__Task statement__: Nothing is needed except the lines below that run from the one with "simulate(): machine quiescent" through the one with "core 0 I-54222: parked", repeated exactly.
*** Opening of Source material ***
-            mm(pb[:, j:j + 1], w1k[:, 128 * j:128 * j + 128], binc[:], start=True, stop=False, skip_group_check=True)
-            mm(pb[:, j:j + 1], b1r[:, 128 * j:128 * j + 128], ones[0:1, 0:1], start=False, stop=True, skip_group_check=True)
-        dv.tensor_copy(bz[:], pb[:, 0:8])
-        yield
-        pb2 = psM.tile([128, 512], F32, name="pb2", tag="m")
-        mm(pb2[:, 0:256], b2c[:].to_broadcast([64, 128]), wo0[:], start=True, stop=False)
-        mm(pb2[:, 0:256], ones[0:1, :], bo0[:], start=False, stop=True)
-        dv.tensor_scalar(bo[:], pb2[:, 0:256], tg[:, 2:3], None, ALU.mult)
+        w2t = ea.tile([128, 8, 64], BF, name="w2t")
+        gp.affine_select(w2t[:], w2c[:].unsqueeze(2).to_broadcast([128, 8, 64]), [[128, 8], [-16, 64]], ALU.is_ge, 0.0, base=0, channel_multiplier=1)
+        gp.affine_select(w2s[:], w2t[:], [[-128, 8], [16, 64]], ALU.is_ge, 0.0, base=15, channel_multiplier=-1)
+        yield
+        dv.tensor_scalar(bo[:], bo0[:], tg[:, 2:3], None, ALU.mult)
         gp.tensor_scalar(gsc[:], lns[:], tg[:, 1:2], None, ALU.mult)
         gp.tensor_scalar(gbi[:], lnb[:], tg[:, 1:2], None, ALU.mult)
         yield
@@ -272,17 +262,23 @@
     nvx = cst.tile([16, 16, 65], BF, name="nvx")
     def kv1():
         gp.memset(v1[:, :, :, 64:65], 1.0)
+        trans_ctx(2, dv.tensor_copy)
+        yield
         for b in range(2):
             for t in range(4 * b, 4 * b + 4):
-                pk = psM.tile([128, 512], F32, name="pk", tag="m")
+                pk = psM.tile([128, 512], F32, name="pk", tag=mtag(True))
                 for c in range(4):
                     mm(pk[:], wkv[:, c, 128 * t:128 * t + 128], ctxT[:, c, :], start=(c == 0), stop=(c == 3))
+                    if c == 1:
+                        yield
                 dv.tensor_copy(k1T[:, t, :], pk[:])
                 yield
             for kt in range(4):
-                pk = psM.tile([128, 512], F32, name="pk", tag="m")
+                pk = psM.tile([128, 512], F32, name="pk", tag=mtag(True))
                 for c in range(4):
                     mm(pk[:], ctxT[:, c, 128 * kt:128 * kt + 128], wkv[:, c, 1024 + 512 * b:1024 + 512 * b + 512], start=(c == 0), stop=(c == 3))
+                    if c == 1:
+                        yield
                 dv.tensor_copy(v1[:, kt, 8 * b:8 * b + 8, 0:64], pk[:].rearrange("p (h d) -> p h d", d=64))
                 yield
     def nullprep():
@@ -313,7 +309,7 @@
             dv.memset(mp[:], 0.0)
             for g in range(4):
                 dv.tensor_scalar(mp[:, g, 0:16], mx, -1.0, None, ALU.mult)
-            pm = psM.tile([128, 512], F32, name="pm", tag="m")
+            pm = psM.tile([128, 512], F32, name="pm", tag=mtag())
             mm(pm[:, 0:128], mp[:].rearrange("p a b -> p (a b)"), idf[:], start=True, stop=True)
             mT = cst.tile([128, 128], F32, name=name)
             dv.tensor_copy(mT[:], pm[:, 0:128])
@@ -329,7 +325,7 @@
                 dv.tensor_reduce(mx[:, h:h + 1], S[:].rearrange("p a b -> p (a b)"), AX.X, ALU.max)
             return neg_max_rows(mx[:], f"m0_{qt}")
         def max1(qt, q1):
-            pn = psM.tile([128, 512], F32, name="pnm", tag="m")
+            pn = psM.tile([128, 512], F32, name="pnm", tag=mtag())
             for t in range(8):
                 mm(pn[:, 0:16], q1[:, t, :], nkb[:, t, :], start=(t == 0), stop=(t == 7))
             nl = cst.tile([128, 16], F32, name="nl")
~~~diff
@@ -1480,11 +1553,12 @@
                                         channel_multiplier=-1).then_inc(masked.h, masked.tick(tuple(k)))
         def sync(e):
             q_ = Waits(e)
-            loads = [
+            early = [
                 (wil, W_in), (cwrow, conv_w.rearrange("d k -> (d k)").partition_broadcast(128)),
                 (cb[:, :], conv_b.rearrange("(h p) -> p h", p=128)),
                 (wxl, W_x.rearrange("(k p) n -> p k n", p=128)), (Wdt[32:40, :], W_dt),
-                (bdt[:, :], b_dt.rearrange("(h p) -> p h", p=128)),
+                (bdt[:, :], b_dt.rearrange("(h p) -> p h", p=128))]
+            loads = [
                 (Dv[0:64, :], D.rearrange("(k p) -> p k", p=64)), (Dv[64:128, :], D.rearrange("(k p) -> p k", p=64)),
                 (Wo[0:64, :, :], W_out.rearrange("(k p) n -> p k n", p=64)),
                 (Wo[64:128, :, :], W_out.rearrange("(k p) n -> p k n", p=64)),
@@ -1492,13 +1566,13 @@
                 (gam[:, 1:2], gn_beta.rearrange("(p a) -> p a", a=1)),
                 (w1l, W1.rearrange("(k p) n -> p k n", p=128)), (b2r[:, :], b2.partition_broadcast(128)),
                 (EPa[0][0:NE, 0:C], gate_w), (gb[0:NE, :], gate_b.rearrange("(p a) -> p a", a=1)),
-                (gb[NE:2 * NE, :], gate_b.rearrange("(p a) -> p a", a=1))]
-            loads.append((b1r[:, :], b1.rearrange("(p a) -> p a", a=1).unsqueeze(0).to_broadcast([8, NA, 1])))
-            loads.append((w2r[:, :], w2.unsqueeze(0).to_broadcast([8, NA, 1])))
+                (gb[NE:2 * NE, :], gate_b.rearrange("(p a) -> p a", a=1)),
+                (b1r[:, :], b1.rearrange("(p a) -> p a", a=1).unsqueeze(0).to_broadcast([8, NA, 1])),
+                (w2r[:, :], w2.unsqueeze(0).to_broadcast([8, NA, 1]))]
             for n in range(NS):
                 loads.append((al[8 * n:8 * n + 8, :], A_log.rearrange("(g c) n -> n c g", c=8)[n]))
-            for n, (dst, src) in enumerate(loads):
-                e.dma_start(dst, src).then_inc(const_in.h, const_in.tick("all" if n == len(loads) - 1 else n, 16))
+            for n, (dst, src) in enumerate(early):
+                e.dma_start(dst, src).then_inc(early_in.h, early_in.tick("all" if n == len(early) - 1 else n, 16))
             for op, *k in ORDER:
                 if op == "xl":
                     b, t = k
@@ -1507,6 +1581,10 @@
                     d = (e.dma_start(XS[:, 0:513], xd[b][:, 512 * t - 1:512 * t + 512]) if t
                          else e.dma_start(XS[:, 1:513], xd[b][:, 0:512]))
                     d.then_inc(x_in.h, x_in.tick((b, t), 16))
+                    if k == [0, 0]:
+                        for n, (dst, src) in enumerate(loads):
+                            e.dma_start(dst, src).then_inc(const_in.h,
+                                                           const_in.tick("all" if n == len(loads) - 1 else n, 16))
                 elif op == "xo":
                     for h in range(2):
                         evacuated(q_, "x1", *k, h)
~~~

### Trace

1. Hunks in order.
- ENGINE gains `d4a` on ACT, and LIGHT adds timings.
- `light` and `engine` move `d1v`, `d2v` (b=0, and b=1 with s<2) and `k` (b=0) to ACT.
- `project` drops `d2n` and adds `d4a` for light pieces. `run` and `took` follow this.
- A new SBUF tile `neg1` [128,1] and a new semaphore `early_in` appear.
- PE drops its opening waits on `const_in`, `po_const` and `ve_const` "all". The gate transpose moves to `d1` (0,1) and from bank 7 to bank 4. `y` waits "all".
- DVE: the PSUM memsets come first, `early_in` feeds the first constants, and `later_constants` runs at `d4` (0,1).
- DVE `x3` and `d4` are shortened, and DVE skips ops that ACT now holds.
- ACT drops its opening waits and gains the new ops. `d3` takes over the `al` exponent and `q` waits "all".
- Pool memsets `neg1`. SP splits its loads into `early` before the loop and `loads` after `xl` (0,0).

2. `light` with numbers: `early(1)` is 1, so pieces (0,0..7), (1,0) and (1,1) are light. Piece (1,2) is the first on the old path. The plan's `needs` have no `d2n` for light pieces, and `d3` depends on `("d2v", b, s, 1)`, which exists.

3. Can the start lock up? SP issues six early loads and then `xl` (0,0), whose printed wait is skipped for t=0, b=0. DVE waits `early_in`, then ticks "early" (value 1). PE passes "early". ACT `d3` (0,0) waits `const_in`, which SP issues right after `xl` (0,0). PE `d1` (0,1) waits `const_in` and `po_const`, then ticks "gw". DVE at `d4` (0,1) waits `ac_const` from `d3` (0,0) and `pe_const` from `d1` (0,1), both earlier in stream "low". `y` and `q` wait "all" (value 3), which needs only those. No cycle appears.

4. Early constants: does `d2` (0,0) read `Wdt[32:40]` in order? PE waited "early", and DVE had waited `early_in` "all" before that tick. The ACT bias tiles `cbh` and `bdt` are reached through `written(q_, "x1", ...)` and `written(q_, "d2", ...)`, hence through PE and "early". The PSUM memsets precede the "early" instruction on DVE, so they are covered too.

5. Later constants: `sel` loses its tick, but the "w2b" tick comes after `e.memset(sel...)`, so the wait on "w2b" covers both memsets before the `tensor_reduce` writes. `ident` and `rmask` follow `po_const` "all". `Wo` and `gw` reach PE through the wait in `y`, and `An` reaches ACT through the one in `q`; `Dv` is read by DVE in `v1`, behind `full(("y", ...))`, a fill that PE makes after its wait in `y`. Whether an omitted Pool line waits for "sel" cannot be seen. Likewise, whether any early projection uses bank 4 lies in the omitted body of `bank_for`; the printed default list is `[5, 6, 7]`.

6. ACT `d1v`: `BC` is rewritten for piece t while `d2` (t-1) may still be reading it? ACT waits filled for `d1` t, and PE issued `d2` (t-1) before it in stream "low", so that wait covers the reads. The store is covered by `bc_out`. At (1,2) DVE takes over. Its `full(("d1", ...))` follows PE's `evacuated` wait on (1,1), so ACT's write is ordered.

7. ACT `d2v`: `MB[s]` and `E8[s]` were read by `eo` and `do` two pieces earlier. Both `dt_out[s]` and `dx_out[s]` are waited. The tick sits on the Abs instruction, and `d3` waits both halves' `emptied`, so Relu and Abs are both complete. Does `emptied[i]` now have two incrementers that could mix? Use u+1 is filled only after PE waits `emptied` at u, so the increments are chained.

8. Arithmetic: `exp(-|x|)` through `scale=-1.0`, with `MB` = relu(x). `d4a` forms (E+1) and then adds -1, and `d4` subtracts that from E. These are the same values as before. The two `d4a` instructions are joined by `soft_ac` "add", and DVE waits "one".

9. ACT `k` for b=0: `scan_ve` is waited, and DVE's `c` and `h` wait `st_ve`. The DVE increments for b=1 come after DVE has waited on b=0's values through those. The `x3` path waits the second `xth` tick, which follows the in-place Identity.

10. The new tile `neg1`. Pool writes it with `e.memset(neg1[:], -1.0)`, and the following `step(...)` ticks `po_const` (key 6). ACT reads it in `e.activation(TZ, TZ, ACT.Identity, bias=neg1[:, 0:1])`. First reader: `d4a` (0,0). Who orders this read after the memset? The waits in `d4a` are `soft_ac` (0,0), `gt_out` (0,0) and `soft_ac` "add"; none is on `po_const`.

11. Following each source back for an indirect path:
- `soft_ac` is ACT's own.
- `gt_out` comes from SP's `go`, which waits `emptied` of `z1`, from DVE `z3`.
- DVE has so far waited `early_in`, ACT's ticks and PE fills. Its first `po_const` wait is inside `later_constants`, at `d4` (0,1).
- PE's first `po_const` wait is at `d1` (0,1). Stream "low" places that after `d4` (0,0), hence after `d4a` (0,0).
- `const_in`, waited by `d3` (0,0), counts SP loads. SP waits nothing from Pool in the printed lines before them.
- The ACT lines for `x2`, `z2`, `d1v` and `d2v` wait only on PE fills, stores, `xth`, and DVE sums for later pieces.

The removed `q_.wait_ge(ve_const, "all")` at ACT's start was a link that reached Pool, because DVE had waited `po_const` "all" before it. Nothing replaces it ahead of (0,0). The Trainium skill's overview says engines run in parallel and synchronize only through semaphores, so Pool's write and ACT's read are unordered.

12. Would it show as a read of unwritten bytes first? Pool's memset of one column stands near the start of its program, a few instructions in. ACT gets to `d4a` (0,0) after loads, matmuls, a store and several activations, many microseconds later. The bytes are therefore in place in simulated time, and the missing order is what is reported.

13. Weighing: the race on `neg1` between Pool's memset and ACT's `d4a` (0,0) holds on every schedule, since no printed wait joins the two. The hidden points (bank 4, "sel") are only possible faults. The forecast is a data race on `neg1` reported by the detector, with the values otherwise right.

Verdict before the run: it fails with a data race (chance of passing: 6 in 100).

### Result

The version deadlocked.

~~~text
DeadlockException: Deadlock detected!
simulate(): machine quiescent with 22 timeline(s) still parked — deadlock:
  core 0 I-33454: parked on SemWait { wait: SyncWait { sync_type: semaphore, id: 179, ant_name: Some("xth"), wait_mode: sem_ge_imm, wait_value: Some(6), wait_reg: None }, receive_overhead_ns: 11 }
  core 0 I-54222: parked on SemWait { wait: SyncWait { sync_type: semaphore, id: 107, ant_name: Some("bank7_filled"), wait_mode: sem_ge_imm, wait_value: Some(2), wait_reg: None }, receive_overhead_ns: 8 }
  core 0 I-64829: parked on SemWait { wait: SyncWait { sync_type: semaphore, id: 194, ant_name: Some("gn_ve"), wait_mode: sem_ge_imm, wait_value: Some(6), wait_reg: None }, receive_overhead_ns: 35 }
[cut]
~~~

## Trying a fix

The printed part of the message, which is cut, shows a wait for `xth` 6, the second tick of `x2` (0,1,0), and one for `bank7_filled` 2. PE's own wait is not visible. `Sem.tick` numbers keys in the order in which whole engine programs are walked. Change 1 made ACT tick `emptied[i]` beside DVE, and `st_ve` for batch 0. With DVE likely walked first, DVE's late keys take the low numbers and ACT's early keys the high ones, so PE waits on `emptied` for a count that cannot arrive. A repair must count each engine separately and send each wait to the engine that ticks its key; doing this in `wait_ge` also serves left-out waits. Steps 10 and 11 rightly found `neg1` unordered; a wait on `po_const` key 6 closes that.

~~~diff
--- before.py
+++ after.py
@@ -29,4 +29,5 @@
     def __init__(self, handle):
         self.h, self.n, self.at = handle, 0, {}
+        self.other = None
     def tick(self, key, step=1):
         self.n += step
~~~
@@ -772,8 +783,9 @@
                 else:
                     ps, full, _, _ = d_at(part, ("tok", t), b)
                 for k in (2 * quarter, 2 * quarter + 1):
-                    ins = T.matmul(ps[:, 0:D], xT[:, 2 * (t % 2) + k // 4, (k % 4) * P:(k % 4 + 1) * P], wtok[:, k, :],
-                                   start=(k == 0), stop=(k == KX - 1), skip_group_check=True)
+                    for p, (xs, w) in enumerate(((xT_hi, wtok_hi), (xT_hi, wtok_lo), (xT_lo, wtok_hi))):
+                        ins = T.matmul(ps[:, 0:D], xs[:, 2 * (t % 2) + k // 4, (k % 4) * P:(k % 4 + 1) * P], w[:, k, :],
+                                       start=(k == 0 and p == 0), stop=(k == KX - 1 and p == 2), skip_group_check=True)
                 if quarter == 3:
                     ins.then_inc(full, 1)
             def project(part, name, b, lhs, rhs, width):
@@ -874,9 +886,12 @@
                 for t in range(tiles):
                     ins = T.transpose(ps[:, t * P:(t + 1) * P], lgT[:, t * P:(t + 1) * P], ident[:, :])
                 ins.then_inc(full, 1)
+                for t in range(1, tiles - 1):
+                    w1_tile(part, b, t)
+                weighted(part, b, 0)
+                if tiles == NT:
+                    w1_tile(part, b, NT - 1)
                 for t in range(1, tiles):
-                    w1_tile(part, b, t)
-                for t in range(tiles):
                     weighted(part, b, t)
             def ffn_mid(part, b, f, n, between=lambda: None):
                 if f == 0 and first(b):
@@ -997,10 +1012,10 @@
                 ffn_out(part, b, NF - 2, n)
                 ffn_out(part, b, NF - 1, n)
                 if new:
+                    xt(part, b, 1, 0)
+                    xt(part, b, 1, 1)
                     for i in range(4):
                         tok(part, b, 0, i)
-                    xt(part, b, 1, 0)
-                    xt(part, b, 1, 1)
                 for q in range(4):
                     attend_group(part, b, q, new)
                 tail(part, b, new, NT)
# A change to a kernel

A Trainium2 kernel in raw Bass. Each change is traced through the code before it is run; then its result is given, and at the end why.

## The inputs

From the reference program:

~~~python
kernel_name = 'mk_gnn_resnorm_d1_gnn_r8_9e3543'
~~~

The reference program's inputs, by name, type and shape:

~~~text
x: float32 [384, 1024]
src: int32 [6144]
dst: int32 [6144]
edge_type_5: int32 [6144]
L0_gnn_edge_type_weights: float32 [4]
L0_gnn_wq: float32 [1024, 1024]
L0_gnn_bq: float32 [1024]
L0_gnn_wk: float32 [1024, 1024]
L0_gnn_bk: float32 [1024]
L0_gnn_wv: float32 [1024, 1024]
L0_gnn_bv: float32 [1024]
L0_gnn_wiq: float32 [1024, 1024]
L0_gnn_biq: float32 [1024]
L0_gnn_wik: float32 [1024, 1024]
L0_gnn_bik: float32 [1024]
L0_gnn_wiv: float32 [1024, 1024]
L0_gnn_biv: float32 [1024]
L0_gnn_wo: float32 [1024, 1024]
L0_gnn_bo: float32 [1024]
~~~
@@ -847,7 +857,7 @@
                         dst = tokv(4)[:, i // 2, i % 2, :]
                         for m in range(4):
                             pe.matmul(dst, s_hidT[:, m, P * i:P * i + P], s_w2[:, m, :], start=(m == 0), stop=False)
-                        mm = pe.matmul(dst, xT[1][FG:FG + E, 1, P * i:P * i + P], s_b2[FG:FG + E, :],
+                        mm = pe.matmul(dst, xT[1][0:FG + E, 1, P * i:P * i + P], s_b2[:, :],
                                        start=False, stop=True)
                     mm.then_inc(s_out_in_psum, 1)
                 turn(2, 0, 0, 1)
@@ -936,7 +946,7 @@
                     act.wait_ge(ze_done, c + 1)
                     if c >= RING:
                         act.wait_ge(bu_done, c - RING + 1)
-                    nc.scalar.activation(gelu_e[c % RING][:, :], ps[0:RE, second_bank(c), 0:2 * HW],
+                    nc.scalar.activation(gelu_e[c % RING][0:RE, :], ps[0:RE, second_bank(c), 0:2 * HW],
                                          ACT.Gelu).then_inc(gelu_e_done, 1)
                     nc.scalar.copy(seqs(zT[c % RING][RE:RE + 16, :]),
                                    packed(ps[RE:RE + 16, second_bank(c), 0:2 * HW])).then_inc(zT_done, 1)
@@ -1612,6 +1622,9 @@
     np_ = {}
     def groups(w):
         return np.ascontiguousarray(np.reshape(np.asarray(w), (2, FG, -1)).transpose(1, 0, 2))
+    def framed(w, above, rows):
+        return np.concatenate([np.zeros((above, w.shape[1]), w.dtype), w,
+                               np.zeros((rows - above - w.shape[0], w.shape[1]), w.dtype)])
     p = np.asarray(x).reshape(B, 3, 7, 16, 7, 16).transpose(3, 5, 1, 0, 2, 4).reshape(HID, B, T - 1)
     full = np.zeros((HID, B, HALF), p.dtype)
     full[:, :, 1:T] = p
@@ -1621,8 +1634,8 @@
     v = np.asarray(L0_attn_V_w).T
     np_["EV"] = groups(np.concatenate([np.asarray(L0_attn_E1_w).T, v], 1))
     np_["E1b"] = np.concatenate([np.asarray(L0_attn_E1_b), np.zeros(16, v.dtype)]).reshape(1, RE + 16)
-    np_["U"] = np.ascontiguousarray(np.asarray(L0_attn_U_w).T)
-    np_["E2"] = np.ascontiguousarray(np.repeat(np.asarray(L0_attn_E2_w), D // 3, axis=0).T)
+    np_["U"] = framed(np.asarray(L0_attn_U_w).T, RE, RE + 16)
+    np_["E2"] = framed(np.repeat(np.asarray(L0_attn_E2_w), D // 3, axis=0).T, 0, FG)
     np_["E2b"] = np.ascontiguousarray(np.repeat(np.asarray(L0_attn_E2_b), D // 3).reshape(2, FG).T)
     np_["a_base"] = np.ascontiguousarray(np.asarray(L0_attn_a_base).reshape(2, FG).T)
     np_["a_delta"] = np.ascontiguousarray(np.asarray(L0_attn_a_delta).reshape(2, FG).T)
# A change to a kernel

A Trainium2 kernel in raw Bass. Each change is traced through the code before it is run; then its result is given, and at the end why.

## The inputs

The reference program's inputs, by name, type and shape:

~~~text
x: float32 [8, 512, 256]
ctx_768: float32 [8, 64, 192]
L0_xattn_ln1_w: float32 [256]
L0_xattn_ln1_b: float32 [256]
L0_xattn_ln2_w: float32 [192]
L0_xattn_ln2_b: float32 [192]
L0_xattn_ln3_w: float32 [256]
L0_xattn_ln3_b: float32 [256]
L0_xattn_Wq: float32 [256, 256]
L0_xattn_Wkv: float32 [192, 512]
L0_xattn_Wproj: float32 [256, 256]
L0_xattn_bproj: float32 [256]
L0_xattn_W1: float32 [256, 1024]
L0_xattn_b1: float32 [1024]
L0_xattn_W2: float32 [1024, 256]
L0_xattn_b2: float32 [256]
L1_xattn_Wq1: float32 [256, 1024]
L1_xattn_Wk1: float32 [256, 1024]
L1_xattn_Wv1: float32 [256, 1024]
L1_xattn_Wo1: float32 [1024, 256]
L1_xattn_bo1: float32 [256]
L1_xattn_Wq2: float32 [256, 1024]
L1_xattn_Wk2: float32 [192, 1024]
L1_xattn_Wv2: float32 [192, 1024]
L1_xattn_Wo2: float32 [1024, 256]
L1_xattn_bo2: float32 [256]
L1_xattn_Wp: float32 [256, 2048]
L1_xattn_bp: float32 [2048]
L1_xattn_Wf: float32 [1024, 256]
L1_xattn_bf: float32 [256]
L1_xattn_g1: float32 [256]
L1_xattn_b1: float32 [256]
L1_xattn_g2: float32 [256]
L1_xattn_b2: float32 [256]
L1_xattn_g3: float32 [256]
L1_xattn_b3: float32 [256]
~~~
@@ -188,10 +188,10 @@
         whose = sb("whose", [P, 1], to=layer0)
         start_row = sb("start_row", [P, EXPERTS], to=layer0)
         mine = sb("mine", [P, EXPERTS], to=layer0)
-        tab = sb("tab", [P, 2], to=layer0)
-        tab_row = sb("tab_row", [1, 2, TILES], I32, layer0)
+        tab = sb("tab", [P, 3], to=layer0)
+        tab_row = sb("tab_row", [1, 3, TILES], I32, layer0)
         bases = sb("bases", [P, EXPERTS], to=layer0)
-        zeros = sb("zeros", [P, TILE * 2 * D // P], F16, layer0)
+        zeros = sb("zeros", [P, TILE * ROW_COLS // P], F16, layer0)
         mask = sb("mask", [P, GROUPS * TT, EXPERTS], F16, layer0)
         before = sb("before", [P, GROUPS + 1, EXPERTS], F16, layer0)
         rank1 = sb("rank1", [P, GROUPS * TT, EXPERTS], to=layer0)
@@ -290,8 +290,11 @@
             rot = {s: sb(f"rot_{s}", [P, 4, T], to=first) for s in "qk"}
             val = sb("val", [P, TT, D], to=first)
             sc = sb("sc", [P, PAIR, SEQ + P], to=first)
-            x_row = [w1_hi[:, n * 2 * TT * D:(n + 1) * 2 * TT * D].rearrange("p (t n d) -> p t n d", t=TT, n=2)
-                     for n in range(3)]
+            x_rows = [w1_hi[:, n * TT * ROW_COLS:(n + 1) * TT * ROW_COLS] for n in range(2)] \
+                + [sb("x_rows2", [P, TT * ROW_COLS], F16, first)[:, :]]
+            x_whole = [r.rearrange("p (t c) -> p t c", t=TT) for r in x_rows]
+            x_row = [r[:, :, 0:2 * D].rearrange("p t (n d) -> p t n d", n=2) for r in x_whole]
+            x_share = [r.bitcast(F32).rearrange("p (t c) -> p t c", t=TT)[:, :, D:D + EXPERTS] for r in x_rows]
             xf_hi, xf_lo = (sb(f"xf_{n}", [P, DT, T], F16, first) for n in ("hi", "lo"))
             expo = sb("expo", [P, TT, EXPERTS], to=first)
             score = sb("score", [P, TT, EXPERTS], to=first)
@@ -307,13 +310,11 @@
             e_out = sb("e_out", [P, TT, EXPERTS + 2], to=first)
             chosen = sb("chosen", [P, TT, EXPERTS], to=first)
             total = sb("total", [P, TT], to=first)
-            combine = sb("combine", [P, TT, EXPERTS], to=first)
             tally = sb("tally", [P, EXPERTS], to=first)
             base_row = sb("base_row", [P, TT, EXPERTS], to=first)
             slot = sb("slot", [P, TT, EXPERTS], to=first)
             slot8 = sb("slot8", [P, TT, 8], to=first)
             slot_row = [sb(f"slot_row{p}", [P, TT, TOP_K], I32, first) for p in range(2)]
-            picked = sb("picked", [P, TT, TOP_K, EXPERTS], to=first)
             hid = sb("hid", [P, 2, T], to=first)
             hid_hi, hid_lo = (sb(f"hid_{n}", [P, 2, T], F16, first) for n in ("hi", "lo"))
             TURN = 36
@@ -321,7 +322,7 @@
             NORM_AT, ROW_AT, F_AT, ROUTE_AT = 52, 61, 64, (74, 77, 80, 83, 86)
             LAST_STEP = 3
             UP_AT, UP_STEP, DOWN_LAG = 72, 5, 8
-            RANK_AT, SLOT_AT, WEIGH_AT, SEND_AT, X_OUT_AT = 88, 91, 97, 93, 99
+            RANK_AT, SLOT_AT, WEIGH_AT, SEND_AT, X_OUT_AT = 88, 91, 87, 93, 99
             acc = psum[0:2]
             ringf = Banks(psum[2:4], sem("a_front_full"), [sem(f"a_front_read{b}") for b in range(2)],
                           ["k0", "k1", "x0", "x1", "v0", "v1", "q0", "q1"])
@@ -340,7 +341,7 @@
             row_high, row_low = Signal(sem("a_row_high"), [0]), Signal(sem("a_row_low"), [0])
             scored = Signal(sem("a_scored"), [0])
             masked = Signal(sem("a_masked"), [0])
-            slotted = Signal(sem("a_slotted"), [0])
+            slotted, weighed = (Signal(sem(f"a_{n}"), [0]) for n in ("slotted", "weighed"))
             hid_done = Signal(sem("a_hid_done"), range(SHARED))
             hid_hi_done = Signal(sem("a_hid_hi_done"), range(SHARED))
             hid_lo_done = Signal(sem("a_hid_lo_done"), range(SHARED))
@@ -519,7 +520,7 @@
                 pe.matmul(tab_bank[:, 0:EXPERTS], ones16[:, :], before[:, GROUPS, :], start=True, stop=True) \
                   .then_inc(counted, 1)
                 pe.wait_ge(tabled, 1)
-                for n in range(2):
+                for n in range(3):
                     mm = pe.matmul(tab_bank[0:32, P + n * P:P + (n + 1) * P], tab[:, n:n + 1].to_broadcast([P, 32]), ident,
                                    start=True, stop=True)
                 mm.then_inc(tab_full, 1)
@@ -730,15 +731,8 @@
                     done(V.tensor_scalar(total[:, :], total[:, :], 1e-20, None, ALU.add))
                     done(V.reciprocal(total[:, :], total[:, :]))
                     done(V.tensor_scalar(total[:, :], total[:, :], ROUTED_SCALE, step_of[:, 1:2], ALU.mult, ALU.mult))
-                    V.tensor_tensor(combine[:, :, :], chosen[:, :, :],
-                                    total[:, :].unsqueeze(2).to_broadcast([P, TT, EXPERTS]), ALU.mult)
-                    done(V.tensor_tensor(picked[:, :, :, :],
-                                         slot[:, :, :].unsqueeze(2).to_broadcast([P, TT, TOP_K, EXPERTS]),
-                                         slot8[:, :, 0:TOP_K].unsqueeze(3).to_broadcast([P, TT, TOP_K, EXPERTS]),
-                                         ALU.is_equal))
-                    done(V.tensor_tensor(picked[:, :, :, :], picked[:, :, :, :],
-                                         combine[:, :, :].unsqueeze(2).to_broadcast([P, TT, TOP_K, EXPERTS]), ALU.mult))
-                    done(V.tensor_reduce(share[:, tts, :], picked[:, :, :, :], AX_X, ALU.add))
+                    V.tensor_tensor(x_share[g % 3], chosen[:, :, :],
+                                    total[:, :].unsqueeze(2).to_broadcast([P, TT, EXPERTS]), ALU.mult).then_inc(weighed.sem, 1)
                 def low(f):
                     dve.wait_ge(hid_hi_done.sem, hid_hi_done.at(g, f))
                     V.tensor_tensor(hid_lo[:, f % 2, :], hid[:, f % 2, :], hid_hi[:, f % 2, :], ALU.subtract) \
*** Close of Source material ***
__Exercise solution__:
simulate(): machine quiescent with 22 timeline(s) still parked — deadlock:
  core 0 I-33454: parked on SemWait { wait: SyncWait { sync_type: semaphore, id: 179, ant_name: Some("xth"), wait_mode: sem_ge_imm, wait_value: Some(6), wait_reg: None }, receive_overhead_ns: 11 }
  core 0 I-54222: parked on SemWait { wait: SyncWait { sync_type: semaphore, id: 107, ant_name: Some("bank7_filled"), wait_mode: sem_ge_imm, wait_value: Some(2), wait_reg: None }, receive_overhead_ns: 8 }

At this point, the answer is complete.